Original contents copyright 2013 by Michael C. Johnston and/or the bylined author. All Rights Reserved. Links in this post may be to our affiliates; sales through affiliate links may benefit this site.
(To see all the comments, click on the "Comments" link below.)
Featured Comments from:
Stan B.: "Ya must be illin'—ya didn't even mention Calidoscopio!!! P.S. Maybe just one of those being in your fifties things. 'Enjoy' it while it lasts—I don't relish the next decade...."
Mike replies: Wow. I actually do feel better now.
Chuck Holst: "You are right that Google is no index; it is at best a concordance engine, as is the search feature on the Kindle. The difference between a concordance and an index is that a concordance is a list of word locations whereas an index is a list of idea, topic, and name locations. A good index cannot be created mechanically; it must be created a person who understands the material. Furthermore, a good indexer creates multiple entry points, because different people use different words for the same thing. And this is one of my pet peeves about nonfiction ebooks that lack indexes or, just as bad, substitute photos of the original index pages for a good index with page links. A search feature is no substitute for a good index."

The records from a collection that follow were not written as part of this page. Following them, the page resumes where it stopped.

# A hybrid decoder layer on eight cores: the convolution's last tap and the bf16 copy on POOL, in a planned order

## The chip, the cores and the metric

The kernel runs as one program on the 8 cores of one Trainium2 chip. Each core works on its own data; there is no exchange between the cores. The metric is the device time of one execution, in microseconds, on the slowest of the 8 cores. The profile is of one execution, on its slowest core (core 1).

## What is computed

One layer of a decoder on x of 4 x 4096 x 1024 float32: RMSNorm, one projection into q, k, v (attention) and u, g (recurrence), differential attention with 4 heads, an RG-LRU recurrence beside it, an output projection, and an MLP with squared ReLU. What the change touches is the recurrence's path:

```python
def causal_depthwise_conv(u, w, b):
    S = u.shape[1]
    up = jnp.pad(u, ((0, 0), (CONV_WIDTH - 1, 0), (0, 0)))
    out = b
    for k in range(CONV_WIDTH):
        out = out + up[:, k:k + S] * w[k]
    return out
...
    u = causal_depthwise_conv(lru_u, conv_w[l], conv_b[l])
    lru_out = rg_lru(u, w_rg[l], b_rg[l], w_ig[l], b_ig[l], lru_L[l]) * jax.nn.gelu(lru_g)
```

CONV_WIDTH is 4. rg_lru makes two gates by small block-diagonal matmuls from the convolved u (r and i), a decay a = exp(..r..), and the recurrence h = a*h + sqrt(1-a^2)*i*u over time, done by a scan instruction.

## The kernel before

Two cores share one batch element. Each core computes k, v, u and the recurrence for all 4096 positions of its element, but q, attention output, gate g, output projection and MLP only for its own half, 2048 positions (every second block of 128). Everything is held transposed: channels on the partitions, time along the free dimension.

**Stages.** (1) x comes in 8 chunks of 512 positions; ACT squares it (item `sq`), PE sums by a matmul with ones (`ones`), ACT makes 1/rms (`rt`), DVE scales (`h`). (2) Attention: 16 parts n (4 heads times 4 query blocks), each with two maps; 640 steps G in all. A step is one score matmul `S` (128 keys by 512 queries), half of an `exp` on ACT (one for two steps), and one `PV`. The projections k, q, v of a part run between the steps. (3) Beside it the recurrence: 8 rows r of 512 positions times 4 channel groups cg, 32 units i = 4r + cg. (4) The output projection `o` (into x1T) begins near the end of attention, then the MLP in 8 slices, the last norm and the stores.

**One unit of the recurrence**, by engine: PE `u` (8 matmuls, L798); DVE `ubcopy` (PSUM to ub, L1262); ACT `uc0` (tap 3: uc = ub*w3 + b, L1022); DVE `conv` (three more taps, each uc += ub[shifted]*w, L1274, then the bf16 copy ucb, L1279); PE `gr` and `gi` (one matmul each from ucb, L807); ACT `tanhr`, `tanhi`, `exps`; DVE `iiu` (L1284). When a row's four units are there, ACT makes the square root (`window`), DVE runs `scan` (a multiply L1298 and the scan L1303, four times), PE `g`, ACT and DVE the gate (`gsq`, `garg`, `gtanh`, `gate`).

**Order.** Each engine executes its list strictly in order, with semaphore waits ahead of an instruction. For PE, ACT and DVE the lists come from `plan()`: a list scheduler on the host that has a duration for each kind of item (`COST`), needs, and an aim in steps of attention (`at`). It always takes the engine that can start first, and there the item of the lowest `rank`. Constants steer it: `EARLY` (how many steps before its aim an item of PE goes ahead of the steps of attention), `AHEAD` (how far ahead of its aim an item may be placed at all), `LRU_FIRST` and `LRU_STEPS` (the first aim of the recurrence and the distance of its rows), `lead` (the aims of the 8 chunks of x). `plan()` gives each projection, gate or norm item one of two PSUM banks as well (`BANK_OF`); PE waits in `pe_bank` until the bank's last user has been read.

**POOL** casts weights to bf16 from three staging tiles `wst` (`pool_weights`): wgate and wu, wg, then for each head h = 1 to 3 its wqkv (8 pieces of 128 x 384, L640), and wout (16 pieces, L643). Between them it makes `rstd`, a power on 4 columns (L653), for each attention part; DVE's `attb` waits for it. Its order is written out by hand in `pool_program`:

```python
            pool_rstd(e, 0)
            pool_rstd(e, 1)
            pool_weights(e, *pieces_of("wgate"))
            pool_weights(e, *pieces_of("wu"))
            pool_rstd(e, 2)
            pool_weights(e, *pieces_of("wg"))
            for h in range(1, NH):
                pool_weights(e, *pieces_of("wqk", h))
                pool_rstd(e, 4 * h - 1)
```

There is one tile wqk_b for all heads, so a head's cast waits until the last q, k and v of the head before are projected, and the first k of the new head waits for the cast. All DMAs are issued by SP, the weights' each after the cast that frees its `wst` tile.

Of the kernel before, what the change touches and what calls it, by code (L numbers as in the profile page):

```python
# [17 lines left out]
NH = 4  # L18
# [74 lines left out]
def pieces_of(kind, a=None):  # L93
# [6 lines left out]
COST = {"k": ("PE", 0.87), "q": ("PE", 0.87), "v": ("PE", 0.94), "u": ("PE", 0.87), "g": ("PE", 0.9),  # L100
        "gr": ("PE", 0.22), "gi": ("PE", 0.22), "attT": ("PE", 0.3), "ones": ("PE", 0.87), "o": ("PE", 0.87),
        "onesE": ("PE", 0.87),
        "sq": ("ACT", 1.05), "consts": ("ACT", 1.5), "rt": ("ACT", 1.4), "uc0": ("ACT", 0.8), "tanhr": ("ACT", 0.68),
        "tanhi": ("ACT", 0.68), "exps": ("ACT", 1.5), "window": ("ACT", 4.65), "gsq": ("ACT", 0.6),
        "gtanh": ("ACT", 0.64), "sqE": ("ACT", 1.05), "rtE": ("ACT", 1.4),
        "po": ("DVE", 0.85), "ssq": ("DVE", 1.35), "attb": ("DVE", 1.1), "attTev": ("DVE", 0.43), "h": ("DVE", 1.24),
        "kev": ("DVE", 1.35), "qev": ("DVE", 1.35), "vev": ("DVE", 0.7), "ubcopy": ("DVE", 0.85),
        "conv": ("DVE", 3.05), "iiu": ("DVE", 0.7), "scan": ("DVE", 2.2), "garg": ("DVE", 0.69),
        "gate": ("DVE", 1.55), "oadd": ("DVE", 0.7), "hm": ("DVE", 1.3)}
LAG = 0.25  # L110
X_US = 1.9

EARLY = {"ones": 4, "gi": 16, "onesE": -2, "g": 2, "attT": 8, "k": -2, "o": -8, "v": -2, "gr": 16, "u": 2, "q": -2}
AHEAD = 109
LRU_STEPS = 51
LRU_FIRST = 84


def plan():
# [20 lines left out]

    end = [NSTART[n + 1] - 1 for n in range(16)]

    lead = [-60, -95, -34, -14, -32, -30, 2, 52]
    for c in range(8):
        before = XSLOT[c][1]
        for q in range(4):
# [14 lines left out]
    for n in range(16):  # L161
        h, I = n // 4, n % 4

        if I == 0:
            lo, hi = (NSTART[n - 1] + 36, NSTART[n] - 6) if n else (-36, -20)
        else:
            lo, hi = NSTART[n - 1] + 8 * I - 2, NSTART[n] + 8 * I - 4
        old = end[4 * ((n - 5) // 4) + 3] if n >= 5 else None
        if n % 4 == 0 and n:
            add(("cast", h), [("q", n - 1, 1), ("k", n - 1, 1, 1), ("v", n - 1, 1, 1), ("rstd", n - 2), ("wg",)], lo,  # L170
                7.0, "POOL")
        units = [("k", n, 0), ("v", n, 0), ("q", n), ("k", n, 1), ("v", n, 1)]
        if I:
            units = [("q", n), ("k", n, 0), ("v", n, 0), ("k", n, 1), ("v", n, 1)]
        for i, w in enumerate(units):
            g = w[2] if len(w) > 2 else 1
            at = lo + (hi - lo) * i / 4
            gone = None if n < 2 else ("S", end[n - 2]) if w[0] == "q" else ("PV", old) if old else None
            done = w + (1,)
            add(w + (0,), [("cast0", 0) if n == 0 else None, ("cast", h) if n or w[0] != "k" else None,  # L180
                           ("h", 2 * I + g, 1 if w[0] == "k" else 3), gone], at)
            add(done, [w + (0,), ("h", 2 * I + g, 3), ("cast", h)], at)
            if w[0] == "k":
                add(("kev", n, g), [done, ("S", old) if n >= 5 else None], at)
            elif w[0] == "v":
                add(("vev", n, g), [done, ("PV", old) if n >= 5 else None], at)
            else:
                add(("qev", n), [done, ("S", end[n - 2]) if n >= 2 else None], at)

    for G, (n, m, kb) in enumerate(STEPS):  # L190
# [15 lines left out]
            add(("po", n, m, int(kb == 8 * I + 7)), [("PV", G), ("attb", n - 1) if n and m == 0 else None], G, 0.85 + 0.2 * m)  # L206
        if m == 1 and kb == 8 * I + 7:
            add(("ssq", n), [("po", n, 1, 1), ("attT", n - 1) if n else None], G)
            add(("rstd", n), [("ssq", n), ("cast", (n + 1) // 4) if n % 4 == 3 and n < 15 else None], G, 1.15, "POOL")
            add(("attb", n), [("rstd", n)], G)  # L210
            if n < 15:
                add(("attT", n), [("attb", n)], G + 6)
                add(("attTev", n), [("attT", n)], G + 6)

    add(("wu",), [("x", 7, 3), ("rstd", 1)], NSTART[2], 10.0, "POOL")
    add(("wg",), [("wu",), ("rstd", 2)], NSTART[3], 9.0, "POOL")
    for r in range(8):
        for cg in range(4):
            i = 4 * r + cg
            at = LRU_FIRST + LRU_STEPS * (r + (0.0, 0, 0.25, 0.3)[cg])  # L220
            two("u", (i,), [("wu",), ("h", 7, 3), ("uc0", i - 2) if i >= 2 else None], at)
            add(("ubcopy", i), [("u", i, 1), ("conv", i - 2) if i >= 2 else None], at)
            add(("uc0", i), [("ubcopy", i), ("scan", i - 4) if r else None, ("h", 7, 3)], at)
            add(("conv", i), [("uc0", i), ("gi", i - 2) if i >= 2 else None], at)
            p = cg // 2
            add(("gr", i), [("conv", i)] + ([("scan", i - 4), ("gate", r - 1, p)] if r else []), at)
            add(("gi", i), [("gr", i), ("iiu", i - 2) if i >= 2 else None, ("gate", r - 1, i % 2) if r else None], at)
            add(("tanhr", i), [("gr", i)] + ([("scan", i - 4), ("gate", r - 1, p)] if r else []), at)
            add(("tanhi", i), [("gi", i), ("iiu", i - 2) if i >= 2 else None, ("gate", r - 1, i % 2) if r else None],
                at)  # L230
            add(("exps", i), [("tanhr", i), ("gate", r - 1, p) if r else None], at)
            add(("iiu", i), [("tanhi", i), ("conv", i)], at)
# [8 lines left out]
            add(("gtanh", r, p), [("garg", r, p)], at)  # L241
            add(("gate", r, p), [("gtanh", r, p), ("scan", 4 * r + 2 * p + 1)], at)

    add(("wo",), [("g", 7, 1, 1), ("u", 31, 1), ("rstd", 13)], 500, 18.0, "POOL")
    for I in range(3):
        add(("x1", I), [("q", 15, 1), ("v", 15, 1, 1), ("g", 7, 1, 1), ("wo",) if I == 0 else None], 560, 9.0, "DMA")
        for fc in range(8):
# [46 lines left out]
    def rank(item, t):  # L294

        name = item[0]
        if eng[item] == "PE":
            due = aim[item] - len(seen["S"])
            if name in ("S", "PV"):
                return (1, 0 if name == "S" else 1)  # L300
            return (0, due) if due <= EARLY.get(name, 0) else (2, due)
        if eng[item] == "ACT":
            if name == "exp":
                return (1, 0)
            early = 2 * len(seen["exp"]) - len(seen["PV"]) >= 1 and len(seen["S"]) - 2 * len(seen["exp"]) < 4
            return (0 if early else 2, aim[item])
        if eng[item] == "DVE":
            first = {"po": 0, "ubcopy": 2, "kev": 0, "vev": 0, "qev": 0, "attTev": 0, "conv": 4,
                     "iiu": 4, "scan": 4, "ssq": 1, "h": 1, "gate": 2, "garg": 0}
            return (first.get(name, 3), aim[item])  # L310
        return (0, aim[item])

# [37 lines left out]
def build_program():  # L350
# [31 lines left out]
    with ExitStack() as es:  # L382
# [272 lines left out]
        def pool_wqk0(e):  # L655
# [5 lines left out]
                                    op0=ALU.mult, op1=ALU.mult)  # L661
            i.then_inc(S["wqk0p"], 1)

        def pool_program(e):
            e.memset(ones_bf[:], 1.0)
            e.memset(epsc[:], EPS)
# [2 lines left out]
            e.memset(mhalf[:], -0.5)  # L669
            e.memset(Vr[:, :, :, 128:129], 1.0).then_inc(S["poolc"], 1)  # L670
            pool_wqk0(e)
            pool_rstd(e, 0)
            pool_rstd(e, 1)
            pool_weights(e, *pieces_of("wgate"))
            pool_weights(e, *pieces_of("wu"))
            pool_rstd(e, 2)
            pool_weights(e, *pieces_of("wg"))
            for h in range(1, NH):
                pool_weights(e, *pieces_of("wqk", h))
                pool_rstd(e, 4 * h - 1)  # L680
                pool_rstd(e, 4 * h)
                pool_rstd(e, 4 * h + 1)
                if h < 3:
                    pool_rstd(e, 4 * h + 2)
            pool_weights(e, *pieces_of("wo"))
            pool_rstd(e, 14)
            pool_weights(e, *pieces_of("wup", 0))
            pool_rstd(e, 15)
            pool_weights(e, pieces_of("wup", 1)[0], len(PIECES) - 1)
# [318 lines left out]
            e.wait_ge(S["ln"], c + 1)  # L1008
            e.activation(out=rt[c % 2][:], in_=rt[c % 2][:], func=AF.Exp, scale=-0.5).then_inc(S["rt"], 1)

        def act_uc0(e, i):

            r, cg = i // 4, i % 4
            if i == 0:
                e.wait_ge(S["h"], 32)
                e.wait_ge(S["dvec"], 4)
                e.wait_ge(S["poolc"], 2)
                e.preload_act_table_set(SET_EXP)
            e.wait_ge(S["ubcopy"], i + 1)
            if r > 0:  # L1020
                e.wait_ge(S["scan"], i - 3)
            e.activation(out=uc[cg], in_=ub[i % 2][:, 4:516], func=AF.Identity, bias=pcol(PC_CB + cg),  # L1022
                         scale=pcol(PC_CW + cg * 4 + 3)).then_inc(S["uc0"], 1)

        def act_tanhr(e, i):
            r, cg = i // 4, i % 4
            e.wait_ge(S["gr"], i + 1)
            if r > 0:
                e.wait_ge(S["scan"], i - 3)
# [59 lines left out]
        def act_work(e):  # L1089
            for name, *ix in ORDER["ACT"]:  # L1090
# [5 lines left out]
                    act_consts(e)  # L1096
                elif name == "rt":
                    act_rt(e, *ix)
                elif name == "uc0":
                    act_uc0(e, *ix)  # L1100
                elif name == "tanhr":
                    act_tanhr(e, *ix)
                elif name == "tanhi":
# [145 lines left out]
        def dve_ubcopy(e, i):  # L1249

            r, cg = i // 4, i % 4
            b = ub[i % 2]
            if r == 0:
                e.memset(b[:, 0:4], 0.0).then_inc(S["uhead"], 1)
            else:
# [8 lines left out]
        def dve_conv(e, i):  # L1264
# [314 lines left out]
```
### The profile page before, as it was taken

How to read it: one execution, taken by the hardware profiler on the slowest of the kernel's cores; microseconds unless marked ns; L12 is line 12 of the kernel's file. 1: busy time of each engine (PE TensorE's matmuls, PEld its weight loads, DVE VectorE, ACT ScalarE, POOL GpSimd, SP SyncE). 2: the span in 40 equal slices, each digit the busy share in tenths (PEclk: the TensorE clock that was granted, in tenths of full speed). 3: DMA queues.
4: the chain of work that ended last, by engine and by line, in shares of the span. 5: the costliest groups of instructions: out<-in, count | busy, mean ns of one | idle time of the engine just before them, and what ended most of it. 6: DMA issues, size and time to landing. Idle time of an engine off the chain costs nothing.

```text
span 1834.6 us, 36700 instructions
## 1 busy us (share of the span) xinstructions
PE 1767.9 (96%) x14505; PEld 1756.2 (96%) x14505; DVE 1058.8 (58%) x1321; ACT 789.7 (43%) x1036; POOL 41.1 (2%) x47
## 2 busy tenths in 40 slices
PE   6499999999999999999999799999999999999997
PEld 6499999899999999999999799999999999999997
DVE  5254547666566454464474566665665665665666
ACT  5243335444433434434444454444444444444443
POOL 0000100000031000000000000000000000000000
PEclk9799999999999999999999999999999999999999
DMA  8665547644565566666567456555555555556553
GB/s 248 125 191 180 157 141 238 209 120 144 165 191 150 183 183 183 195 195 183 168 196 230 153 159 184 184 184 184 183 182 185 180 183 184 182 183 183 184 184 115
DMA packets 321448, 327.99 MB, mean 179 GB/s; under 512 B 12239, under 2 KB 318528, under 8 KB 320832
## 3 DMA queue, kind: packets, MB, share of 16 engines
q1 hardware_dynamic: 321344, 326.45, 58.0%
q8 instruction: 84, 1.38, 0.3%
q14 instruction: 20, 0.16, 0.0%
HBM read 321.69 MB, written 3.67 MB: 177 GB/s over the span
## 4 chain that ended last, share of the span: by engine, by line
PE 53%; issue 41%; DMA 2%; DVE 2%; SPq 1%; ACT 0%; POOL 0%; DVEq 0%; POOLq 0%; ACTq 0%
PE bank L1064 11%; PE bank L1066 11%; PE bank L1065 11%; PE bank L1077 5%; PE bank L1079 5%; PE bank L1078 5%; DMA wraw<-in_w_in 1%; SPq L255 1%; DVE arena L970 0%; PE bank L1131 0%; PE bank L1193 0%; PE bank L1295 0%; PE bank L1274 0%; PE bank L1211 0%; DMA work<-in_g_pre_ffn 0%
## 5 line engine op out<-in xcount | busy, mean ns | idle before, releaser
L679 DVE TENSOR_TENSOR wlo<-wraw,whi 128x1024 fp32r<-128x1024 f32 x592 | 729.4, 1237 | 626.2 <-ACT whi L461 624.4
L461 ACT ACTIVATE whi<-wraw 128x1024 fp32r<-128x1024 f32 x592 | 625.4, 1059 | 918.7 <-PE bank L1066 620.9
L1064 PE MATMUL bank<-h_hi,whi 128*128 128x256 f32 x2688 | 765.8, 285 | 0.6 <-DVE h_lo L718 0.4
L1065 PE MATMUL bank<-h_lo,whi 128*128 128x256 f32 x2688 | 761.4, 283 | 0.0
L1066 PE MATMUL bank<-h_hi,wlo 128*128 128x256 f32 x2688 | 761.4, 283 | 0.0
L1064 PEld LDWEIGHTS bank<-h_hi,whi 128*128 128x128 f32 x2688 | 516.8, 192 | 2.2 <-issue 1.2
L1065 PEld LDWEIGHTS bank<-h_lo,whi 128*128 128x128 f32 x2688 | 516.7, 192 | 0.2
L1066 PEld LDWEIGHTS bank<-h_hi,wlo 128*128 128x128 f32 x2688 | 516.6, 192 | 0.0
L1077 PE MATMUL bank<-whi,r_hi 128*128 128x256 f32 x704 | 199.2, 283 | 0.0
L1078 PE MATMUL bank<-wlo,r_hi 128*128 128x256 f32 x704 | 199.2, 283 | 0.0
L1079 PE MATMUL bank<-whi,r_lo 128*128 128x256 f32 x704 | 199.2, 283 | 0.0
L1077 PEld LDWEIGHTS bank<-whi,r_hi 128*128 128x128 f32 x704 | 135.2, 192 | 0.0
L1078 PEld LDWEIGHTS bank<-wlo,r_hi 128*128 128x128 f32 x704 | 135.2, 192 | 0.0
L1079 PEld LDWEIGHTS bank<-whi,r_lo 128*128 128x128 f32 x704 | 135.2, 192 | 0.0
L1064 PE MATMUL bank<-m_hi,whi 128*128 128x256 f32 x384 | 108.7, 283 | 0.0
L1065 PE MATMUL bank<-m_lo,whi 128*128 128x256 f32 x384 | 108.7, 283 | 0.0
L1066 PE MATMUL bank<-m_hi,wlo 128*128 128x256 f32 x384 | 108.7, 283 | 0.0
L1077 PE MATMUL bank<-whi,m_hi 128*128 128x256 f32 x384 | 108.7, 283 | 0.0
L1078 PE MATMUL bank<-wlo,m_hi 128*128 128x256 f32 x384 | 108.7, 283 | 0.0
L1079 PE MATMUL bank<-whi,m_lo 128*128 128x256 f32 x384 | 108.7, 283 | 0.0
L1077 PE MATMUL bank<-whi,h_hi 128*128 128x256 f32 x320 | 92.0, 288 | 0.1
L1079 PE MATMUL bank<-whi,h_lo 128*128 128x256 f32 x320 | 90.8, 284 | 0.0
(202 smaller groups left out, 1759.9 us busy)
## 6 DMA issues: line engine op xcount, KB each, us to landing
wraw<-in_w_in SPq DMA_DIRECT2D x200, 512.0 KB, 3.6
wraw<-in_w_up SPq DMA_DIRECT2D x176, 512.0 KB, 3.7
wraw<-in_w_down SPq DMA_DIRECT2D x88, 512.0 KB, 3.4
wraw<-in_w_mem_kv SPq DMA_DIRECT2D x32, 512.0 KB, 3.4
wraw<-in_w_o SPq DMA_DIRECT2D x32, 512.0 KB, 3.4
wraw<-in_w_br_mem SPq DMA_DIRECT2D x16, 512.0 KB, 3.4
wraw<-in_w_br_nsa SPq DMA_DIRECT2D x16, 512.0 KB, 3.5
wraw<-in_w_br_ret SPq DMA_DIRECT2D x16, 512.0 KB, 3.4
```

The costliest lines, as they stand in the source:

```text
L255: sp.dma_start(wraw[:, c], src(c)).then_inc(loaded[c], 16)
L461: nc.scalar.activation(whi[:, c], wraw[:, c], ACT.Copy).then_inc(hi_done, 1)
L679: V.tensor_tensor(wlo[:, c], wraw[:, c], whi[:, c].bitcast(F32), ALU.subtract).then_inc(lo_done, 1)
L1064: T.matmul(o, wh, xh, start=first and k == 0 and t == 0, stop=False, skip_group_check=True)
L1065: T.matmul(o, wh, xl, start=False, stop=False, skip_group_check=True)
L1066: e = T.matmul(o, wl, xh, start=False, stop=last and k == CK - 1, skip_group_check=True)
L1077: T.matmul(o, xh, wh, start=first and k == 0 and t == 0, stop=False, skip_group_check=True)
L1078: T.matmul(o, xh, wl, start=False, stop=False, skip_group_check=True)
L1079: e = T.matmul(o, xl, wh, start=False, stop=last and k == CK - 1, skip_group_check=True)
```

Luke: "Where, physically, do you roast coffee? Outdoors? I find the smell of roasting coffee extremely vile. How do you deal with the fumes?"
Mike replies: The Behmor 1600 has "smoke suppression technology" (basically a catalytic converter) and I don't roast dark, preferring medium roasts. But it's necessary to roast in an area that has an exhaust fan. I keep the fan on for about 15 minutes after roasting with the outside door cracked and the door between the kitchen and the rest of the house closed. No problem...at least for my nose.